WHAT YOU SHOULD DO:
Of the records that follow, copy only the lines from the line containing "times_v waits, new" to the line containing "2. Waves by", both included, exactly as written.

SUPPLIED MATERIAL:
────────────────────────────────────────
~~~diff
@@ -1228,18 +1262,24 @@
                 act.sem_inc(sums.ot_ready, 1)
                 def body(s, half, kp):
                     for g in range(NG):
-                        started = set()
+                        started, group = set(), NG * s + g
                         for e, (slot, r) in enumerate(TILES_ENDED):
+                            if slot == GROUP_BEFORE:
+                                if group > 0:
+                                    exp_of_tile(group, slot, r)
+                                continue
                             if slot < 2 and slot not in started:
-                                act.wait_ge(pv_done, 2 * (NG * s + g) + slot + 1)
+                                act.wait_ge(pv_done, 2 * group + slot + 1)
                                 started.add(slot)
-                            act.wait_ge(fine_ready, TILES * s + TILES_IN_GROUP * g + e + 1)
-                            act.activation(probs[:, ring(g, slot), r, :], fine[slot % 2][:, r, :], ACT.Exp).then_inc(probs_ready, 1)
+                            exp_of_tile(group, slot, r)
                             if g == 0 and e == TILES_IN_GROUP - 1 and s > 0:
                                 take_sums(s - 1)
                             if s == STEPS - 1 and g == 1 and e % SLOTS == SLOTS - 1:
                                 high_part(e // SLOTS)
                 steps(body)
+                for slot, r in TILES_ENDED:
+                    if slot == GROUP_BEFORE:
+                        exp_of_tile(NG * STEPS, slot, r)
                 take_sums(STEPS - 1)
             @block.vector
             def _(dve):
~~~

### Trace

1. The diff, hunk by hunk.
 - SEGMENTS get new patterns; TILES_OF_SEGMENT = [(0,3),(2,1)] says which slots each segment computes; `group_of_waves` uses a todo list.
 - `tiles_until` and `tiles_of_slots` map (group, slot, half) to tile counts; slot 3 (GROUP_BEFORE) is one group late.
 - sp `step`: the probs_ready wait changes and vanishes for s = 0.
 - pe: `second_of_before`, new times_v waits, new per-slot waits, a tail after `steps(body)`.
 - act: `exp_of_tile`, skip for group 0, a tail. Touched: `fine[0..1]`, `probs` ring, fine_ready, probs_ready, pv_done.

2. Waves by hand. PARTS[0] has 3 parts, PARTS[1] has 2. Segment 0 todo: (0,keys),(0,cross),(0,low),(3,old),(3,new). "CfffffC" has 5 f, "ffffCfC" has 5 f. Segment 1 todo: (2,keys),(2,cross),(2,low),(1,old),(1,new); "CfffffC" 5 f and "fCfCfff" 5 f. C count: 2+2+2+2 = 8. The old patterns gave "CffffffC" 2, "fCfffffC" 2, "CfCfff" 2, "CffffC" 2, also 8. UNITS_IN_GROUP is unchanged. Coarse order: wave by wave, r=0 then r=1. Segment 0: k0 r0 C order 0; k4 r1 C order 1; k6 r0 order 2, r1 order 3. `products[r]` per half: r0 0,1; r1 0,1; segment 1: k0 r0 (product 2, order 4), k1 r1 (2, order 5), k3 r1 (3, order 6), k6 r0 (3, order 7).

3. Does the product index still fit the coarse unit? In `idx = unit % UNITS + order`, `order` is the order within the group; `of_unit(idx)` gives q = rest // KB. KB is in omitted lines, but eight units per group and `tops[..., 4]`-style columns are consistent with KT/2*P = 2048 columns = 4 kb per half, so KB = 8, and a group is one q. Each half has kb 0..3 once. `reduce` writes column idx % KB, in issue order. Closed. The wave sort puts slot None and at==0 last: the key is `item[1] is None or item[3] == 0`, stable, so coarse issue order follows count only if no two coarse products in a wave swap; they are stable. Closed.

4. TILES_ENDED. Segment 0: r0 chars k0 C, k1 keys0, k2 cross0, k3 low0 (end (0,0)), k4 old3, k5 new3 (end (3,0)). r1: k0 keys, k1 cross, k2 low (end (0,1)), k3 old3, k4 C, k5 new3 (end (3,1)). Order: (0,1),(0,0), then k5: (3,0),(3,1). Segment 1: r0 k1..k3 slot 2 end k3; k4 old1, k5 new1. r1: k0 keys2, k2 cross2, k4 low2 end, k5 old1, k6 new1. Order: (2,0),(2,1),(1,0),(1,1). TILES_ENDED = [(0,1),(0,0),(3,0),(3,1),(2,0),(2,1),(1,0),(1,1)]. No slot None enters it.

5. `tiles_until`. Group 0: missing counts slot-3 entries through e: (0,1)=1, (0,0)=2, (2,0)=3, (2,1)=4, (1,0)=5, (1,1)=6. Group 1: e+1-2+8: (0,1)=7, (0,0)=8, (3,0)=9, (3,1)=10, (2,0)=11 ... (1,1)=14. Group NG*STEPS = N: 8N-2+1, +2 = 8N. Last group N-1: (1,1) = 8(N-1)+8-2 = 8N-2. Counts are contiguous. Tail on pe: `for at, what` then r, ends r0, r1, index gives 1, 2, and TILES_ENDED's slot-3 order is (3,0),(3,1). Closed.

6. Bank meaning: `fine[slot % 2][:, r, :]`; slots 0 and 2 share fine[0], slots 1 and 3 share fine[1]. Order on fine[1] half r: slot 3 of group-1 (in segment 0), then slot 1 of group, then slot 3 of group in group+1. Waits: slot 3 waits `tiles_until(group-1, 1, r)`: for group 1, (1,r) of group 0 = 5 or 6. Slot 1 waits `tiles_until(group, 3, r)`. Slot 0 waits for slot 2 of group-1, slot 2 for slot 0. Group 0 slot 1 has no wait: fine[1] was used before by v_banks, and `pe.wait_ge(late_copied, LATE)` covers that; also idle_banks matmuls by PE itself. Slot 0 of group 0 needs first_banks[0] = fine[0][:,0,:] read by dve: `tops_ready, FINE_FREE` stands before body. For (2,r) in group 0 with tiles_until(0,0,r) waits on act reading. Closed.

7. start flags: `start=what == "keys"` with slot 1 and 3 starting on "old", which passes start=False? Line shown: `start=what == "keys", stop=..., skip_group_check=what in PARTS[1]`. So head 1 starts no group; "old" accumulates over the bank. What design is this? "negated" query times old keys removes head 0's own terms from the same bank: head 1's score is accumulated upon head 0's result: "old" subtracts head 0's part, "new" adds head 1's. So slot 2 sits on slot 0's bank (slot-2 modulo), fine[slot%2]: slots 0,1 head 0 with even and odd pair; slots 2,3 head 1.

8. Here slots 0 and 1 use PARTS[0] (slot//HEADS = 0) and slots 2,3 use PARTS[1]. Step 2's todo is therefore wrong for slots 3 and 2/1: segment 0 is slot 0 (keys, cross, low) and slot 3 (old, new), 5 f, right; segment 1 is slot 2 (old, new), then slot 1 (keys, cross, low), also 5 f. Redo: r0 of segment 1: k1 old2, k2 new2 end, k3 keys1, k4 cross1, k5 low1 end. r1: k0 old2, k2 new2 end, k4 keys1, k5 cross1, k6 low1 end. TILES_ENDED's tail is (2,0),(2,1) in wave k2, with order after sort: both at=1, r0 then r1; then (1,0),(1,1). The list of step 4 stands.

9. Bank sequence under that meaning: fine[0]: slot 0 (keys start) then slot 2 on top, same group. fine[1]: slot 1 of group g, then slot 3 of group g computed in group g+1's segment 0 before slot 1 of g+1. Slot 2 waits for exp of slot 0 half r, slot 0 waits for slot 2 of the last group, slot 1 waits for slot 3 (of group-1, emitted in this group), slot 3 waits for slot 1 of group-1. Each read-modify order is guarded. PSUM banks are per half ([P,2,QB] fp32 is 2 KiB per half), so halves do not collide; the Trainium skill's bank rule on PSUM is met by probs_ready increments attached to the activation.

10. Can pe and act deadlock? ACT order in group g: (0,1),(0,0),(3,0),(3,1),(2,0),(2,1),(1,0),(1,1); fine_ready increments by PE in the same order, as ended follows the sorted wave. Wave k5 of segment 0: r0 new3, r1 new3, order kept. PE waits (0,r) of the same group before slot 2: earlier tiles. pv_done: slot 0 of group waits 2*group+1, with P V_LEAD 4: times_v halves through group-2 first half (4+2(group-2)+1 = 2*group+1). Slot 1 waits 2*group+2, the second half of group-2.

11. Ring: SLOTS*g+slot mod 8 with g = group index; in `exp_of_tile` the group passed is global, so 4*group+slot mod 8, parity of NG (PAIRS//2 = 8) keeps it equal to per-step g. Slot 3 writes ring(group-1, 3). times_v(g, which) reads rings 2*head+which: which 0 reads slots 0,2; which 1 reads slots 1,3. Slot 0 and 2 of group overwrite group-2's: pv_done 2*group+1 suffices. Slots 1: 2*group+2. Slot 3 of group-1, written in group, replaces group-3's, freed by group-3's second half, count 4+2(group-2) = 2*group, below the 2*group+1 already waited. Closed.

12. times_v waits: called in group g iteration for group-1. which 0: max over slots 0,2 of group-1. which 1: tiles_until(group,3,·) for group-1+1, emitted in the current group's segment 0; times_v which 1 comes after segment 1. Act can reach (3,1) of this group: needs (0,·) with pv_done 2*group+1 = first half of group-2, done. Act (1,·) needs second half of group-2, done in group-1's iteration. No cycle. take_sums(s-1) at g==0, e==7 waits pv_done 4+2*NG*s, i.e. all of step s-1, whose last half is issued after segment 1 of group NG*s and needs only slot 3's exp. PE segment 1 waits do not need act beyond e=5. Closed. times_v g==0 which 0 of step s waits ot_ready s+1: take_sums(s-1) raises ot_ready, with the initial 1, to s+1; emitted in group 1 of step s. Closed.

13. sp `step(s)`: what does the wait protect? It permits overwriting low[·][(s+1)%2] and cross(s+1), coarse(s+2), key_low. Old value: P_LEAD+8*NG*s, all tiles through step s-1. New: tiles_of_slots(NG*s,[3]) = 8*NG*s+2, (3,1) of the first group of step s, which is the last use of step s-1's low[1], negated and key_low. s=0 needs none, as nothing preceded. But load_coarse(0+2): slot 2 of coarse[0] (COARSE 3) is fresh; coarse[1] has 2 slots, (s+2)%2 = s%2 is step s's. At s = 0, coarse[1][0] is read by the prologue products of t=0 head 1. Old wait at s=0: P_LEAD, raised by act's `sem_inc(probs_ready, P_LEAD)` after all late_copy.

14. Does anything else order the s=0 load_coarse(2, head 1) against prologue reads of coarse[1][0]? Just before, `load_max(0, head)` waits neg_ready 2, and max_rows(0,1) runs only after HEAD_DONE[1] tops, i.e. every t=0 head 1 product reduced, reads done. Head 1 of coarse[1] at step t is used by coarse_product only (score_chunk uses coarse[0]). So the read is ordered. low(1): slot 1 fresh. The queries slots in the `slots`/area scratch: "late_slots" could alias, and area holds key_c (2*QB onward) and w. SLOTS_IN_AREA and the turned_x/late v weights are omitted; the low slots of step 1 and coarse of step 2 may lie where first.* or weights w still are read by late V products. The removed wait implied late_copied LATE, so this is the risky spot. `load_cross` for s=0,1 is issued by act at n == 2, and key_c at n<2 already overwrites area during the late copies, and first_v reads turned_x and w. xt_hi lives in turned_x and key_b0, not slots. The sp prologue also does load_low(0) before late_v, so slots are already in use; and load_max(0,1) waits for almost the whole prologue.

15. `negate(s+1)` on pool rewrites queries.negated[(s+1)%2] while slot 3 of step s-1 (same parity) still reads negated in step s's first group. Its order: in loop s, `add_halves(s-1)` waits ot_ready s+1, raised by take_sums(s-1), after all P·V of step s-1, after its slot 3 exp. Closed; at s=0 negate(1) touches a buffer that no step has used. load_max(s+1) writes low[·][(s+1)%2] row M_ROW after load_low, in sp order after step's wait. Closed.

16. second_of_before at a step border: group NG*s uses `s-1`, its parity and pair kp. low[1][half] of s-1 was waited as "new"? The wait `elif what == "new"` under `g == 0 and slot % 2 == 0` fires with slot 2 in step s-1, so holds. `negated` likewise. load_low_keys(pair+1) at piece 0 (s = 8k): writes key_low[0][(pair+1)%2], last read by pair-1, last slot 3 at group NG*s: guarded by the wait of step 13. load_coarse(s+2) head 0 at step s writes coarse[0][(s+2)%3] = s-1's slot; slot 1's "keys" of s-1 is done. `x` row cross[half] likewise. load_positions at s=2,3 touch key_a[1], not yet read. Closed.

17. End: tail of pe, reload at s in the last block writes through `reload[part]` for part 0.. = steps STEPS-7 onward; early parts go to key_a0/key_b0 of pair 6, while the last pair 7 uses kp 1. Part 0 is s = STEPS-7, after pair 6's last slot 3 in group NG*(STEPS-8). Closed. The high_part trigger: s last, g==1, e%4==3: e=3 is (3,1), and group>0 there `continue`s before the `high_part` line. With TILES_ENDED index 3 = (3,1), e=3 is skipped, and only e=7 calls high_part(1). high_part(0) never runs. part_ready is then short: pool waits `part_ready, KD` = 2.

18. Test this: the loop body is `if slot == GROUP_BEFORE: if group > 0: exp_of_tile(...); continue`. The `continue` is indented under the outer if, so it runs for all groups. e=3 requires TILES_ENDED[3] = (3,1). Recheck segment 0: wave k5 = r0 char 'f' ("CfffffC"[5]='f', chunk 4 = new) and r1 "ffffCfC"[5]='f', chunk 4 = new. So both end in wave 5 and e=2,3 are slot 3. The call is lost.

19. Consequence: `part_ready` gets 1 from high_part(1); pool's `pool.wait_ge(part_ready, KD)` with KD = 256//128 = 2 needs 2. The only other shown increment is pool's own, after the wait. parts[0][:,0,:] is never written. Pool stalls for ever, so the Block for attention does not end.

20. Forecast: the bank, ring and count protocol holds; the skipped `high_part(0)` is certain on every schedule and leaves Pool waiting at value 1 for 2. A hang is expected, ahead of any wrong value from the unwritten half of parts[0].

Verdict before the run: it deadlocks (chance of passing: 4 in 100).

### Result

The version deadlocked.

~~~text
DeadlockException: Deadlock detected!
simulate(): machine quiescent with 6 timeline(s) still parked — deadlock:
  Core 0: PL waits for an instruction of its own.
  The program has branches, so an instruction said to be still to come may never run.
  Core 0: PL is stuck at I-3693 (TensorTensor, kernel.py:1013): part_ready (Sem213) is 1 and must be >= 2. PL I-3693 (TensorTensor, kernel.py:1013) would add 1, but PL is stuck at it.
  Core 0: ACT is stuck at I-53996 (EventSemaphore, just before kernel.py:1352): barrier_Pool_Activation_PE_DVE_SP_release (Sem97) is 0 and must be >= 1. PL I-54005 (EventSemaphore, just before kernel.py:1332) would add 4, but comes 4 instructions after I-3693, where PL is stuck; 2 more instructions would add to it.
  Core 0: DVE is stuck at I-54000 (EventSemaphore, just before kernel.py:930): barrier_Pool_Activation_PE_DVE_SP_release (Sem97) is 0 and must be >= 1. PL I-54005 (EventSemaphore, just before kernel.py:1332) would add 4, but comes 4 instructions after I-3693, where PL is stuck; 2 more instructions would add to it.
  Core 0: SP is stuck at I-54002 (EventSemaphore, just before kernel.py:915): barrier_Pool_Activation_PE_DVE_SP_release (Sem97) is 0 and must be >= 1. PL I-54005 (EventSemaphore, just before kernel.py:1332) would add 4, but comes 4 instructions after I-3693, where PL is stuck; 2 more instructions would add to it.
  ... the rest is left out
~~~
────────────────────────────────────────
REPLY TO THE TASK:
 - pe: `second_of_before`, new times_v waits, new per-slot waits, a tail after `steps(body)`.
 - act: `exp_of_tile`, skip for group 0, a tail. Touched: `fine[0..1]`, `probs` ring, fine_ready, probs_ready, pv_done.

2. Waves by hand. PARTS[0] has 3 parts, PARTS[1] has 2. Segment 0 todo: (0,keys),(0,cross),(0,low),(3,old),(3,new). "CfffffC" has 5 f, "ffffCfC" has 5 f. Segment 1 todo: (2,keys),(2,cross),(2,low),(1,old),(1,new); "CfffffC" 5 f and "fCfCfff" 5 f. C count: 2+2+2+2 = 8. The old patterns gave "CffffffC" 2, "fCfffffC" 2, "CfCfff" 2, "CffffC" 2, also 8. UNITS_IN_GROUP is unchanged. Coarse order: wave by wave, r=0 then r=1. Segment 0: k0 r0 C order 0; k4 r1 C order 1; k6 r0 order 2, r1 order 3. `products[r]` per half: r0 0,1; r1 0,1; segment 1: k0 r0 (product 2, order 4), k1 r1 (2, order 5), k3 r1 (3, order 6), k6 r0 (3, order 7).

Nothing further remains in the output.